With many of the once-young activists now in their sixties, the recent fiftieth anniversaries of many of the significant campaigns where young people were very active in the Movement including the Birmingham, Freedom Summer, and Selma campaigns, have marked great opportunities to gather new insights from these younger participants who are still living. As one example, four of the five “youthful freedom riders” that Burrow mentions — Bernard Lafayette, John Lewis, C.T. Vivian, and James Lawson — are still alive and could have likely provided different insights based on specific questions related to their youthfulness in the Movement. These anniversary celebrations have also often included many contemporary young activists who have organized in the wake of the murders of Trayvon Martin, Renisha McBride, Michael Brown, and so many others, to challenge the injustices they face with police and state violence against Black and Brown bodies, a school prison pipeline, economic disparities, and more. In response to the tragedies being faced daily, young people have formed new organizations that fight for justice under banners such as Dream Defenders, the Ohio Student Association, Black Lives Matter, Hands Up United, and Campaign Zero. It is important that ways are found to bridge the generations so that previously successful strategies of the 1950s and 1960s might be updated for application within contemporary social structures.
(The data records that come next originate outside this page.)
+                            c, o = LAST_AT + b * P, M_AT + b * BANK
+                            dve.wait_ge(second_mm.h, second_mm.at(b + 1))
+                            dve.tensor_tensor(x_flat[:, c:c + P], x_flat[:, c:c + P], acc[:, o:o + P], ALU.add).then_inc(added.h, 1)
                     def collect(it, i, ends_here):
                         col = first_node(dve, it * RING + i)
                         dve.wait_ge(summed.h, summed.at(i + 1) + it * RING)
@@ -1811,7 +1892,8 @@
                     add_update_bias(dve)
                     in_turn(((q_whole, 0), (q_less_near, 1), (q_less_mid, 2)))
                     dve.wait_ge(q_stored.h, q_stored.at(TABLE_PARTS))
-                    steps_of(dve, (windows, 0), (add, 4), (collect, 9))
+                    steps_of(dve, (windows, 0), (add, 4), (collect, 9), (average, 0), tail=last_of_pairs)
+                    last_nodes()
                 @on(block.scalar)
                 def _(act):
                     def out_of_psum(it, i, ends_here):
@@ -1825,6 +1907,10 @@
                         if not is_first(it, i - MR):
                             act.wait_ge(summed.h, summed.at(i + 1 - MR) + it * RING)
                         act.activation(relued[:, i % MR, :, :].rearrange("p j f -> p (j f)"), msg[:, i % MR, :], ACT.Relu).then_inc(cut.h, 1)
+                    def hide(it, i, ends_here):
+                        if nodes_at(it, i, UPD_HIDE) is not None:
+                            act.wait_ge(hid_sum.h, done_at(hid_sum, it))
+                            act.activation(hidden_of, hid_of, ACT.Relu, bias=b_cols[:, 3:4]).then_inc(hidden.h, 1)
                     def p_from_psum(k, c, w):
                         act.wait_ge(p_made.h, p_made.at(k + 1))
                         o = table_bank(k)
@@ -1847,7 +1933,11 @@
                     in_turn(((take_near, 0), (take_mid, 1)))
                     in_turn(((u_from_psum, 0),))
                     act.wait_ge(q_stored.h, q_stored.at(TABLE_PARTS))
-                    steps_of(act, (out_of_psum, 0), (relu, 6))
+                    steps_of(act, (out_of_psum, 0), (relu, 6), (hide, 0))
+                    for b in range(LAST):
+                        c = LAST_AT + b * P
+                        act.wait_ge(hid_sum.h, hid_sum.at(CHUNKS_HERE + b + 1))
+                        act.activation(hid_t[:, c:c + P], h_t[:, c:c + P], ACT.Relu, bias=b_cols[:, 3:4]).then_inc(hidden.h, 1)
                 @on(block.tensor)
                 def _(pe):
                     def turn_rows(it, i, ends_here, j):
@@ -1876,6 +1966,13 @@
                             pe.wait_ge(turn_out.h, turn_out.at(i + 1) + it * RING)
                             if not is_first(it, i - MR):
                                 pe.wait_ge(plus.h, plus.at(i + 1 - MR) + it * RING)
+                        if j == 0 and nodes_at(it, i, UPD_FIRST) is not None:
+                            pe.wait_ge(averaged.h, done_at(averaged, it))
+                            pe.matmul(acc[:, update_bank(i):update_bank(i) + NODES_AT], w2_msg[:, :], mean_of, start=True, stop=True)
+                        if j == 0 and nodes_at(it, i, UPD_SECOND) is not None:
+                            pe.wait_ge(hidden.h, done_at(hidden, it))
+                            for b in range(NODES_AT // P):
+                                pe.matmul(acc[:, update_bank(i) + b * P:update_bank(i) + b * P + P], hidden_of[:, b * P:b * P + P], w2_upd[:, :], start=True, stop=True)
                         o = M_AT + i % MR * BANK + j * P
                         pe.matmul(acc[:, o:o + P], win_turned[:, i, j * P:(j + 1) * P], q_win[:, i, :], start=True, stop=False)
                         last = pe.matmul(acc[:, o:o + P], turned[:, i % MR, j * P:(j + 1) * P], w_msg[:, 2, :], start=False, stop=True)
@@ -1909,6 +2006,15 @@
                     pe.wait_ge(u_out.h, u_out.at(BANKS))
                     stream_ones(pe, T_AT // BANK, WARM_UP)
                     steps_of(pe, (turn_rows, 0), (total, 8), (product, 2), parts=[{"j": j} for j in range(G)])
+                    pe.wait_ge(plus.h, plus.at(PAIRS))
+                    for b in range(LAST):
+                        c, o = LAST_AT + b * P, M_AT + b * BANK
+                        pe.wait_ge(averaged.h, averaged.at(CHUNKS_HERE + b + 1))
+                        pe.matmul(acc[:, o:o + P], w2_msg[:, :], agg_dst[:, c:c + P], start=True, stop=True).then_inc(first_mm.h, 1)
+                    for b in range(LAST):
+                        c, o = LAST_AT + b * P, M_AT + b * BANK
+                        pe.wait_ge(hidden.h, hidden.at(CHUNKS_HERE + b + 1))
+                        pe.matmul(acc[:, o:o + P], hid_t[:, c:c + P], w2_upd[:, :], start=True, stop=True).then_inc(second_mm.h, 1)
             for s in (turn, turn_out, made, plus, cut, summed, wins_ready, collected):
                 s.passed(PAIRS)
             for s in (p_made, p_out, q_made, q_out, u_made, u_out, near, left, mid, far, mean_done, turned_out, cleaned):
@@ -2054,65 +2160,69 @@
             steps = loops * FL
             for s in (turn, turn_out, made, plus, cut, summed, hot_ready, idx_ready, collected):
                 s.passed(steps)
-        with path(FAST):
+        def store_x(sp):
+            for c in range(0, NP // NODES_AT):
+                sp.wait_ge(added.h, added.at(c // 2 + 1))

Leadership from young people in social justice movements takes various forms. During the Civil Rights Movement, it may have involved quietly organizing a signal to leave and then having the boldness to be one of the first ones to climb out of high school windows in defiance of the school administrators’ directives not to participate in marches. Today, leadership may look like using social media as a tool for both organizing and socio-political messaging. We are not able to determine from this book if youthful activism shapes long-term activist engagement as adults. Today, like in the past, there are many young people who have a desire to do the work to help ensure their own freedom. The “leader-full” movements today do not organize around a single national leader like Martin Luther King, Jr. but instead focus on a number of issues that fall under banners such as #BlackLivesMatter, #NotOneDime, or #SayHerName. One of the challenges of the social media activism today is the ease with which one can join a protest from the safety of one’s smart phone in a way that may be considered a fad versus the physical commitment that young people made in the past. While there are some similarities with core organizing and activist principles from the 1960s, there are also some significant differences that should be explored today.
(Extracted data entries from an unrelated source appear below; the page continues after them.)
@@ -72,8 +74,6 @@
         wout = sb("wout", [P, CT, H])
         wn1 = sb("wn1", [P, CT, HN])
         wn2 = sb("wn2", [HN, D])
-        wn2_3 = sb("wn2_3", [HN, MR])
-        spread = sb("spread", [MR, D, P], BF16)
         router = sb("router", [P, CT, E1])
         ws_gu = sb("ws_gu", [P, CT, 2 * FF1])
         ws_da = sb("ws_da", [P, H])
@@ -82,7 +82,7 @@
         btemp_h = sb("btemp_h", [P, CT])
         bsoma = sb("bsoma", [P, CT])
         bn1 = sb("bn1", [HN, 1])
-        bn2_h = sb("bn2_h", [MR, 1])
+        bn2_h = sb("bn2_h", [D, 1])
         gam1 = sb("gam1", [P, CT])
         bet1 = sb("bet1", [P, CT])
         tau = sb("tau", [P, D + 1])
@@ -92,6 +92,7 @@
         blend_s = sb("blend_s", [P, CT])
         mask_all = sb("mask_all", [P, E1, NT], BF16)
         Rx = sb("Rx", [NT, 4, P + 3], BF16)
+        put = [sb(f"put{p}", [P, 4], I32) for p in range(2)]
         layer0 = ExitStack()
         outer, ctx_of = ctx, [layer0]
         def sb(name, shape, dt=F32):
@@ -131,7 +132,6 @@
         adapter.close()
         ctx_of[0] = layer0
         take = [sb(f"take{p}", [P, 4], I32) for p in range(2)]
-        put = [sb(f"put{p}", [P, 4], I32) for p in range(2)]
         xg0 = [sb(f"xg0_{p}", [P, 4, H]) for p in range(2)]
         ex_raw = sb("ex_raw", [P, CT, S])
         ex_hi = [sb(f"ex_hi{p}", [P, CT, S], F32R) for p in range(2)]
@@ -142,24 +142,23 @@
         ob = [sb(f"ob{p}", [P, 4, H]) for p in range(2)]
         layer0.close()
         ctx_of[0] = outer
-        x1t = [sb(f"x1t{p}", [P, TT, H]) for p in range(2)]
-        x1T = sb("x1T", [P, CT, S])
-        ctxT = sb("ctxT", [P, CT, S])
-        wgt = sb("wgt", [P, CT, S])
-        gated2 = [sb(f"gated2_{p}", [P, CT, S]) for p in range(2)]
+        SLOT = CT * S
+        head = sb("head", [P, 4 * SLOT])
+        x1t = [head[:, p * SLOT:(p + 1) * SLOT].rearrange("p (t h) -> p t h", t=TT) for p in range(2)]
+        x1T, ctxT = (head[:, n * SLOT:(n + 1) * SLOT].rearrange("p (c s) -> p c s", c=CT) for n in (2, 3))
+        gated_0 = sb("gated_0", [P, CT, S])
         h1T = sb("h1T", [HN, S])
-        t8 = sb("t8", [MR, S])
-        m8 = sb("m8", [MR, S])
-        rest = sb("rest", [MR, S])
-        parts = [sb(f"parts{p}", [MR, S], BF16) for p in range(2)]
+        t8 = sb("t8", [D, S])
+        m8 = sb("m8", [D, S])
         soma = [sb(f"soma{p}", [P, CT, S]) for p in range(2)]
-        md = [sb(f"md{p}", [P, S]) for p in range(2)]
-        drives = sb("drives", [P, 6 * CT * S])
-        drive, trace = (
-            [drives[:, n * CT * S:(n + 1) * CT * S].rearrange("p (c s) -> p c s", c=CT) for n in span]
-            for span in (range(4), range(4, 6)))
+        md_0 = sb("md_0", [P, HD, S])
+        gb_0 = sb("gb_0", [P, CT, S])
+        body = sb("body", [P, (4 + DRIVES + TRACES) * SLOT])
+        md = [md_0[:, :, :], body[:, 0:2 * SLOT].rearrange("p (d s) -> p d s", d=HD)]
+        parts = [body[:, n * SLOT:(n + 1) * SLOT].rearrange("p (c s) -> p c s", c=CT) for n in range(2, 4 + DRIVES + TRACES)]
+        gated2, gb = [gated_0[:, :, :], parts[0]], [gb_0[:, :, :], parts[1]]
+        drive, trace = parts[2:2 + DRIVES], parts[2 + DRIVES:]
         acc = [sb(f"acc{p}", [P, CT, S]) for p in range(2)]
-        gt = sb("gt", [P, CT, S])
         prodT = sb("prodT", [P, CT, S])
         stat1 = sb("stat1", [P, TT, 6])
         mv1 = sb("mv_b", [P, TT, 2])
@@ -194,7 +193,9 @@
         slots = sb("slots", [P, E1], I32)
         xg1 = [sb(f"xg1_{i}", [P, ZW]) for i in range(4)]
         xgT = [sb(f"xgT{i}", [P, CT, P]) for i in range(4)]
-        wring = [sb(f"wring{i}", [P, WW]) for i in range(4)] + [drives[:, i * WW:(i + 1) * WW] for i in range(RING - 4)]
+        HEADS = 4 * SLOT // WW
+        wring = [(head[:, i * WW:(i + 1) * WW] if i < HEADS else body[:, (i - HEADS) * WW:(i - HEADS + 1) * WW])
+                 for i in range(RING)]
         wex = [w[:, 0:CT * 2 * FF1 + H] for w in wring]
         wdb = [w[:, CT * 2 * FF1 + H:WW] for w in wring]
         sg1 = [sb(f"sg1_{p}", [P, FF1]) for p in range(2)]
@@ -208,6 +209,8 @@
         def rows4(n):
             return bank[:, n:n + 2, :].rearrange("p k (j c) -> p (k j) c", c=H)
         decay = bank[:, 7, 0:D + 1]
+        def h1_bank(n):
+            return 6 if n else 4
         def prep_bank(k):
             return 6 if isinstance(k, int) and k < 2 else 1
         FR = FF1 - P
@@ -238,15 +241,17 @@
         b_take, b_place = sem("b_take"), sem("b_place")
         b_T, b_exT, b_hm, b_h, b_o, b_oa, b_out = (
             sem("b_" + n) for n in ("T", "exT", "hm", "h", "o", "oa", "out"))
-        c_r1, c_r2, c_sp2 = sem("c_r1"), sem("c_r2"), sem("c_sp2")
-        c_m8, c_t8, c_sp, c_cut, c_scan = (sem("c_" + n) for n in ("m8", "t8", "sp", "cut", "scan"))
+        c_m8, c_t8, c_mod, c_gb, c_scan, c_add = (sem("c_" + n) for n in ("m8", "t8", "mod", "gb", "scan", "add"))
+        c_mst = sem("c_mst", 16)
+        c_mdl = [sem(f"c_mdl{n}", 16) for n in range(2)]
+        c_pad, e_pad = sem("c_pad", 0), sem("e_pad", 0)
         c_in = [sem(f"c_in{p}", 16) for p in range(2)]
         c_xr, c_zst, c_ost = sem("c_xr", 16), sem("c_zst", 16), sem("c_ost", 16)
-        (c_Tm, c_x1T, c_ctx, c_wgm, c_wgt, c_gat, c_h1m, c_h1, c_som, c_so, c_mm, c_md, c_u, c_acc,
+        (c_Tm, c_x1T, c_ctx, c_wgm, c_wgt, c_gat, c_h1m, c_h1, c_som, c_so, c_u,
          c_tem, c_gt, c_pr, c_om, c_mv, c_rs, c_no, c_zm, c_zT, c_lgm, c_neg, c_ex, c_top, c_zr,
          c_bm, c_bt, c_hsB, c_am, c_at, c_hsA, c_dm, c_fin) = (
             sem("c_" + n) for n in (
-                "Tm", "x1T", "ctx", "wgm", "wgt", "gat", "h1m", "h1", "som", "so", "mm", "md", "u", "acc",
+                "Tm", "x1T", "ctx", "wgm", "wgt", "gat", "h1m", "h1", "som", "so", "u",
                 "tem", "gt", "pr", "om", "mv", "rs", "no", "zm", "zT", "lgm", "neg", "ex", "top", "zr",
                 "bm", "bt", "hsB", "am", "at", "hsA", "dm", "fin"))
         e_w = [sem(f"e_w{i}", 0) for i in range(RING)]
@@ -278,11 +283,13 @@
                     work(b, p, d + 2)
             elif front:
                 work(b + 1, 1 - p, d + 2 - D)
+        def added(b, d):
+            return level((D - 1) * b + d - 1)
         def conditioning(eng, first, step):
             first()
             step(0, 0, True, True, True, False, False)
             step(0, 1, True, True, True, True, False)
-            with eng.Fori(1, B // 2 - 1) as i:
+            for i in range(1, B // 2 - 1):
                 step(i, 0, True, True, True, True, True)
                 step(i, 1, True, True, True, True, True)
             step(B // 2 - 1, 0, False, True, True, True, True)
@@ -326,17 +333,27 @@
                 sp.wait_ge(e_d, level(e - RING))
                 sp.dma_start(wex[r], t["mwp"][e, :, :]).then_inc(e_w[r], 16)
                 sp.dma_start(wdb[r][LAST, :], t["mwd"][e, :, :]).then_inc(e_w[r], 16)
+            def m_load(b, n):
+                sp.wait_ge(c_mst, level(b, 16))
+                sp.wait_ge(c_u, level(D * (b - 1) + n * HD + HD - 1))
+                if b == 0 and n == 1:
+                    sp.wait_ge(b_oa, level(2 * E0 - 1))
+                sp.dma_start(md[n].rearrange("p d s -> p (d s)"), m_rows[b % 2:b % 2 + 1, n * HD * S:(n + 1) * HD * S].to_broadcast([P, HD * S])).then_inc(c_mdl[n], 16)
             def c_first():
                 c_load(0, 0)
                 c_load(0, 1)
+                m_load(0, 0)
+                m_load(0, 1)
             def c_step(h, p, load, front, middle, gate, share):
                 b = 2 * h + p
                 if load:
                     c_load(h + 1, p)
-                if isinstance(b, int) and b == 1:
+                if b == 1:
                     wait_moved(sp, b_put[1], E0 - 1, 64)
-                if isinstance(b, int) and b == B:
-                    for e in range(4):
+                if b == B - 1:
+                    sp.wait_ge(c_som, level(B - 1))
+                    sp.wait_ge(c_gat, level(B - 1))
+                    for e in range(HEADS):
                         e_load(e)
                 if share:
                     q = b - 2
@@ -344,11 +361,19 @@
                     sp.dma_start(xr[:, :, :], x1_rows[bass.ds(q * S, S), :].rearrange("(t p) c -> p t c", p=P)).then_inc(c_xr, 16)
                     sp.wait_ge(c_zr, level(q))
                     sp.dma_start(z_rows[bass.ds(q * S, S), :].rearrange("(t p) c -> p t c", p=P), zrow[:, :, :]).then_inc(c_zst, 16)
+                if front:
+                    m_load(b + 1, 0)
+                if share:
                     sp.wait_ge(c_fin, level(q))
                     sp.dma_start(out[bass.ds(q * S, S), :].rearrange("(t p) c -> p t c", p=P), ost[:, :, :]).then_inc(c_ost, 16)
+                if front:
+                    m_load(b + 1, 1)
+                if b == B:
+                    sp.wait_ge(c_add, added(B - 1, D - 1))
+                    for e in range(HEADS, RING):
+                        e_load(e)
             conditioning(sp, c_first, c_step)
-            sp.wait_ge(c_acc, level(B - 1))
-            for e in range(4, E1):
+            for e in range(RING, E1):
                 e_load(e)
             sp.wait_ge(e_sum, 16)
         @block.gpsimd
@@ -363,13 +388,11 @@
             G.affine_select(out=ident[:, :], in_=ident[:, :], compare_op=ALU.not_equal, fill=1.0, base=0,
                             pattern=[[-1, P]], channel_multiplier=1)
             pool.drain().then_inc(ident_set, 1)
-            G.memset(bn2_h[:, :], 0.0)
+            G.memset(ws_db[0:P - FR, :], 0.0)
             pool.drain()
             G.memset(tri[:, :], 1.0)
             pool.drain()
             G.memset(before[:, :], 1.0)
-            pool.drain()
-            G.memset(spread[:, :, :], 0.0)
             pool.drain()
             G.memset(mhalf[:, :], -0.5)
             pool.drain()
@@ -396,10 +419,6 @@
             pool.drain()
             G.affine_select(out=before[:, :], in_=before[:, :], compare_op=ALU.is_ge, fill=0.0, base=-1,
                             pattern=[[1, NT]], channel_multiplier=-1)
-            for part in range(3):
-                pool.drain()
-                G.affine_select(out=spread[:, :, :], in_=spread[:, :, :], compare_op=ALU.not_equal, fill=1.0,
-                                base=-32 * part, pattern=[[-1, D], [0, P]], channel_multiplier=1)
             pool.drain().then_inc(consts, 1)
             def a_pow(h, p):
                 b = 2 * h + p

The Civil Rights Movement would not have been the same without the impact of young people in Birmingham, Selma, the Mississippi Delta, and many other areas. A Child Shall Lead Them identifies important civil rights campaigns where young people’s participation was important. While it does not explore narratives such as that of Carolyn Daniels who was led into civil rights activism by her teenaged son, it does open the possibility for additional research to determine young people’s influence in the Movement. Similar to other critical times in the history of humanity, today we have an ongoing need to have young people boldly leading and working to create a more just world in which we can all live — may they be inspired by the activism of those who have come before them, and leave a strong legacy for those who will come after them.